Let's start with a simple experiment. Go to the kitchen and take a pack of table salt. However, you don't need a pack. 20 g (2 teaspoons) will be enough. Then look into the locker, where all kinds of household preparations and materials are stored. Surely there was preserved after the repair of the apartment a little copper sulphate. It will need 40 g (3 teaspoons). Wood chips and a piece of aluminum wire, presumably, will also be found. If so, you're all set. Pound vitriol and salt in a mortar so that the size of the crystals does not exceed 1 mm (of course, by eye). Add 30 g (5 tablespoons) of sawdust to the resulting mixture and mix thoroughly. Bend a piece of wire with a spiral or snake, put it in a mayonnaise jar. Pour the prepared mixture there so that the backfill level is 1-1.5 cm below the neck of the jar. The heating pad is in your hands. To put it into action, it is enough to pour 50 ml (a quarter cup) of water into a jar. After 3-4 minutes, the temperature of the heating pad will rise to 50-60°C.

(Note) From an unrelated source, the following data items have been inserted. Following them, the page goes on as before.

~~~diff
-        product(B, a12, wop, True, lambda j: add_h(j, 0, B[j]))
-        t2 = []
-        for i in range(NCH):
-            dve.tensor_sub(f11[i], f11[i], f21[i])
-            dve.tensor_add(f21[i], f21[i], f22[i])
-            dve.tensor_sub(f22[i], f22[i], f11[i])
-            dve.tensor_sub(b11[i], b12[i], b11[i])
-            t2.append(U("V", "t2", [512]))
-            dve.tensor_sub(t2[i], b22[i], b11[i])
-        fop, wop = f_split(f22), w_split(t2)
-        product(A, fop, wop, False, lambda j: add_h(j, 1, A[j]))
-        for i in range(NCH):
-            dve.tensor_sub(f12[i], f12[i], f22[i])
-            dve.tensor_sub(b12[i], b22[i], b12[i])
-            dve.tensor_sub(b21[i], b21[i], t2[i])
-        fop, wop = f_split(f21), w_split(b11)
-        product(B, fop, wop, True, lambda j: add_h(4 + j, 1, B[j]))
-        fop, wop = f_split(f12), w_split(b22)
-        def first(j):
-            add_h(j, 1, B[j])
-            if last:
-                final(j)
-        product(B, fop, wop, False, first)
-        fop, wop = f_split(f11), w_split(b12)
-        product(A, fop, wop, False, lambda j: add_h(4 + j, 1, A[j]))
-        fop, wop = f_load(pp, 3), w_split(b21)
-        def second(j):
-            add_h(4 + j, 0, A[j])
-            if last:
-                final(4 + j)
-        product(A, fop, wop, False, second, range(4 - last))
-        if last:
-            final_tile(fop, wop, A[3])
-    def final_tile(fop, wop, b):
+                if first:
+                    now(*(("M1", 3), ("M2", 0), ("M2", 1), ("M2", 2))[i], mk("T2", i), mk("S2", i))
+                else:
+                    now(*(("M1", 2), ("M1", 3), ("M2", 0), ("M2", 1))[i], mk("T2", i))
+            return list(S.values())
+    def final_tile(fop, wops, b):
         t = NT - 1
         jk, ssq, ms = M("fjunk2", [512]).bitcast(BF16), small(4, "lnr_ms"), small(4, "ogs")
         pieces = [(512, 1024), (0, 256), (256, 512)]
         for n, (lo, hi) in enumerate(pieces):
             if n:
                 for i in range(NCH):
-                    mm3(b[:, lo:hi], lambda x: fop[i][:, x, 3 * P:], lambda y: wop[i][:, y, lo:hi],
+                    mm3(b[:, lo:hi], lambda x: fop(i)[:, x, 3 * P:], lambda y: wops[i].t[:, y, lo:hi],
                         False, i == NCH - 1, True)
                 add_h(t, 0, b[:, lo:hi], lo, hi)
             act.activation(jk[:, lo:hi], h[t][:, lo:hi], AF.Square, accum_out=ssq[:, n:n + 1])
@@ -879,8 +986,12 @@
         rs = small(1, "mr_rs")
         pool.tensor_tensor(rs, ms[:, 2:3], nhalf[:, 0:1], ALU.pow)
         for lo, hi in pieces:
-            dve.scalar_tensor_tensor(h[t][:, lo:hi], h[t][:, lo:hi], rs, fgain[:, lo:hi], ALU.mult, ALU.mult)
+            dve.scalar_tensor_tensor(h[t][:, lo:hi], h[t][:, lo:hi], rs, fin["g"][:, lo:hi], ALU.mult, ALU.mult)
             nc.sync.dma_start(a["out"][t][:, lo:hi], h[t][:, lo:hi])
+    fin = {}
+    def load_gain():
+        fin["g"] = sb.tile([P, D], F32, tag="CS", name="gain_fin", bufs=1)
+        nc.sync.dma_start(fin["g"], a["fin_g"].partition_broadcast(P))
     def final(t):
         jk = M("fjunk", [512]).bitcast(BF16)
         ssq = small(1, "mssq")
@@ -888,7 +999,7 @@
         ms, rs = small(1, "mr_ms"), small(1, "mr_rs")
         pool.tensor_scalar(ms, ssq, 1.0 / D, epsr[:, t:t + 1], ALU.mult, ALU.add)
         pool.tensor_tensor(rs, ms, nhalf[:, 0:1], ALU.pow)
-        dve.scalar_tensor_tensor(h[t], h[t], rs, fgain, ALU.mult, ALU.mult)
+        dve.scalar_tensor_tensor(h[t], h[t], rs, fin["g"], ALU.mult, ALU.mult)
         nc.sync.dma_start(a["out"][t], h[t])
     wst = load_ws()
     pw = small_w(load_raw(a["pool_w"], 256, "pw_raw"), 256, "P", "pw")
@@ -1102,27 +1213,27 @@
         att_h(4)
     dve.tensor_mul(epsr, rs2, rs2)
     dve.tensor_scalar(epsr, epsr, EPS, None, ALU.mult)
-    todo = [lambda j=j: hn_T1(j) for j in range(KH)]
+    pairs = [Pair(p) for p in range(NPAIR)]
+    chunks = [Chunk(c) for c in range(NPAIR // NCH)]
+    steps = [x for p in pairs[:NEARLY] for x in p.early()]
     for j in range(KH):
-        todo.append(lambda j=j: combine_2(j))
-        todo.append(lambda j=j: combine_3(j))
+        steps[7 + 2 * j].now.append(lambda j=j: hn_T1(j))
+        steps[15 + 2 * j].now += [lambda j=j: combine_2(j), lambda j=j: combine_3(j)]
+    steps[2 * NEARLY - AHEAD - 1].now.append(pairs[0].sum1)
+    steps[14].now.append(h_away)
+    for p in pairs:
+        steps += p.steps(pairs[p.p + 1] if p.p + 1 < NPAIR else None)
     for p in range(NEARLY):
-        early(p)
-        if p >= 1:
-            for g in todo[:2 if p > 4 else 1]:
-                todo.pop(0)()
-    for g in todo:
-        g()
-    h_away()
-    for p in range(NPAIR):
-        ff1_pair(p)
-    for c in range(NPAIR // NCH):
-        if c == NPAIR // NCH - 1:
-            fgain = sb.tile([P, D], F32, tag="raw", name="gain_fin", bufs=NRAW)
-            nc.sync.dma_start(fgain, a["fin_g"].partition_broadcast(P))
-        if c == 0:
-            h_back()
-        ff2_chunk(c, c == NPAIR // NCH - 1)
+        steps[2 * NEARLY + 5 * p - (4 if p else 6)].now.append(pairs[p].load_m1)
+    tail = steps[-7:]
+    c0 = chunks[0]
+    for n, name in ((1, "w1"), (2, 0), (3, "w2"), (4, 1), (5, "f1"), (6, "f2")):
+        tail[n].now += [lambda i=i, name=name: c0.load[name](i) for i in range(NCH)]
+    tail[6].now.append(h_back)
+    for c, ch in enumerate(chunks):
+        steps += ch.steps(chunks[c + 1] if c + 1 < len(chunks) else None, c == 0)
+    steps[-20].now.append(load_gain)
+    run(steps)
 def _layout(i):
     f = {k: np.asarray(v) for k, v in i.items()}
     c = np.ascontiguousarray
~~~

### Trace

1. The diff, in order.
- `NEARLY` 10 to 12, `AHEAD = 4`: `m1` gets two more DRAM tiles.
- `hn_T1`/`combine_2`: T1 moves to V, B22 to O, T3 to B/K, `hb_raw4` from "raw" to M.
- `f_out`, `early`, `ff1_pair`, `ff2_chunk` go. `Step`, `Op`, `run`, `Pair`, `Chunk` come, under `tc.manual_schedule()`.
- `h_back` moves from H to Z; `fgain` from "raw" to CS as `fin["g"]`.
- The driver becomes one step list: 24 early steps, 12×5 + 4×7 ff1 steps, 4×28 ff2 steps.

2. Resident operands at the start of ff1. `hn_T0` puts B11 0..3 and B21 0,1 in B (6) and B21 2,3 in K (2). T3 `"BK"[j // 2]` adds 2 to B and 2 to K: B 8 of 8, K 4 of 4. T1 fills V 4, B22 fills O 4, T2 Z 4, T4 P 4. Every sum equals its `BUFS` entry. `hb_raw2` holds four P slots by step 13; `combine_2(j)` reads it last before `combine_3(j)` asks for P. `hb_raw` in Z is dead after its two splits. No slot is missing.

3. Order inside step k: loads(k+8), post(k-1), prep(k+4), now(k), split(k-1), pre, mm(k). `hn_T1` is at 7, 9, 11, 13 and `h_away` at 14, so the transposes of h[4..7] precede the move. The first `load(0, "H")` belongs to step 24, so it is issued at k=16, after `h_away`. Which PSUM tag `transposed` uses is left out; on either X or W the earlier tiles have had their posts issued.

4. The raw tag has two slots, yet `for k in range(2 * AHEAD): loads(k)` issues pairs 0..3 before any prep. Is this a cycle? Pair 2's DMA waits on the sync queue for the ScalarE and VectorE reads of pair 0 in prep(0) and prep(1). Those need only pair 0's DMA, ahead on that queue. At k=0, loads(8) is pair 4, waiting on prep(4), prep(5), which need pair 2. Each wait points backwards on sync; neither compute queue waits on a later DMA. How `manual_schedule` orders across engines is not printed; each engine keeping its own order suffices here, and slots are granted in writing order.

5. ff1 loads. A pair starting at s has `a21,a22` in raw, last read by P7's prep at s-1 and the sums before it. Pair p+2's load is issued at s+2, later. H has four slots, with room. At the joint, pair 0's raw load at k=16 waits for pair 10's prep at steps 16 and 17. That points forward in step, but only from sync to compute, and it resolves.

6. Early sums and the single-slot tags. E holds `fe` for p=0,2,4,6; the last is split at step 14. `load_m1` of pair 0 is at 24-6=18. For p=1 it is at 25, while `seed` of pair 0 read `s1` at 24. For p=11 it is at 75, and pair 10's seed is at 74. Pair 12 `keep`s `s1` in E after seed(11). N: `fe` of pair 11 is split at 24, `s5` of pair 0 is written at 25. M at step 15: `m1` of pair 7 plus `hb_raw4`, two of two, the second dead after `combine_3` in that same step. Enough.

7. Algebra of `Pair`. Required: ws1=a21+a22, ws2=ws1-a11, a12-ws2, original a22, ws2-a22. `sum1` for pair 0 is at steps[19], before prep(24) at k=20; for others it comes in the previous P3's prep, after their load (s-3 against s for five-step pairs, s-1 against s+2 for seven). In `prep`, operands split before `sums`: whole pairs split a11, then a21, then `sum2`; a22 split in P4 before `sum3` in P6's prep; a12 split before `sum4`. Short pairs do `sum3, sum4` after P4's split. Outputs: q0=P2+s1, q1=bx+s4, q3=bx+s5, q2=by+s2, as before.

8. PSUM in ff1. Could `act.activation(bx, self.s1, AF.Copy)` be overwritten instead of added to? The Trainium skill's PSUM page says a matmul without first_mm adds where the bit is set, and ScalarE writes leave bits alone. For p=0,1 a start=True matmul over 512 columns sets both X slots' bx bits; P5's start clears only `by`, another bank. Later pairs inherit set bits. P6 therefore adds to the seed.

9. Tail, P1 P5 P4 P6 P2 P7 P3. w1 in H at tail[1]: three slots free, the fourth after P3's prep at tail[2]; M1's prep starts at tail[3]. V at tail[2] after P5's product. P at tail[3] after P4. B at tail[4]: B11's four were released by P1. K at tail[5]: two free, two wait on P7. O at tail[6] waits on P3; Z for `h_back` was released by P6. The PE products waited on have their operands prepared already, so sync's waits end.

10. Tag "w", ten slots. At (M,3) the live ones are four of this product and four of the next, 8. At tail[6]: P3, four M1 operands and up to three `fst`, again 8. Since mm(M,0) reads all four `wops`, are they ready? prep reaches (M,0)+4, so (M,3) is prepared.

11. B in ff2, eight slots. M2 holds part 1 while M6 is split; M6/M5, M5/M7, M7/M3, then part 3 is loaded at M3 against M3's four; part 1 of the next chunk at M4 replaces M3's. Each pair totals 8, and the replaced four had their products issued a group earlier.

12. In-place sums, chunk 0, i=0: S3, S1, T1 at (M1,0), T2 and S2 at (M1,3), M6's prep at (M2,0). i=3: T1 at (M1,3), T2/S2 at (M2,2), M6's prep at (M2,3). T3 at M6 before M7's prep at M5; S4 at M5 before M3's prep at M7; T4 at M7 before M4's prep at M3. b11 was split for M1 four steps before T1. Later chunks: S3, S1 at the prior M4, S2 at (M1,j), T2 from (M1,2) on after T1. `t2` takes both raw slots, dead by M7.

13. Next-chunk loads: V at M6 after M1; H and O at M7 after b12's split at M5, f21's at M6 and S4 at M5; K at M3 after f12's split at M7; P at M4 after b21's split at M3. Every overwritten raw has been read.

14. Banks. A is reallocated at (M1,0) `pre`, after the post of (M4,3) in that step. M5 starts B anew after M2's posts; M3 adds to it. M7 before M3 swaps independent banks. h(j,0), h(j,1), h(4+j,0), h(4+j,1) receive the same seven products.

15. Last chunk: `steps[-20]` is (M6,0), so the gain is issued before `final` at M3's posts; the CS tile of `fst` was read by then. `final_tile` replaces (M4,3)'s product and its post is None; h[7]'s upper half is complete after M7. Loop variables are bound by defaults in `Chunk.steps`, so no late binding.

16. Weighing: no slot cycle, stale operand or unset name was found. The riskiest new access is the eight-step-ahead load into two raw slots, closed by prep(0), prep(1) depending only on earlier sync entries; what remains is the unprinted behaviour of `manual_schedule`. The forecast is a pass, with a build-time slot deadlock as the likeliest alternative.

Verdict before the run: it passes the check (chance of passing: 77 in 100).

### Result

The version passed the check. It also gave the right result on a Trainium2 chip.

Where does the heat come from in the jar, and what role does each of the components play? Let's look at the reaction equation:

CuSO4+2NaCl > Na2SO4+CuCl2

As a result of the interaction of copper sulfate with common salt, sodium sulfate and copper chloride are formed. It is she who interests us. If we calculate the heat balance of the reaction, it turns out that the formation of one gram-molecule of copper chloride releases 4700 calories of heat. Plus, the heat of dissolution in the initial resulting preparations is 24,999 calories. Total: Approximately 29,600 calories.

Immediately after formation, copper chloride interacts with aluminum wire:

2Al+3CuCl2 > 2AlCl3+3Cu

In this case, approximately 84,000 calories are released (also in terms of 1 g-mol of copper chloride).

As you can see, as a result of the process, the total amount of heat released exceeds 100,000 calories per gram-molecule of the substance. So there is no mistake or deceit: the heating pad is real.

What about sawdust? Not taking any part in chemical reactions, they at the same time play a very important role. Greedily absorbing water, sawdust slows down the course of reactions, stretches the work of the heating pad in time. In addition, wood has a fairly low thermal conductivity: it kind of accumulates the released heat and then constantly gives it away. In a tightly sealed container, heat is retained for at least two hours.

And the last remark: the bank, of course, is not the best vessel for a heating pad. We only needed it for demonstration purposes. So think for yourself about the shape and material for the tank in which to place the heating mixture.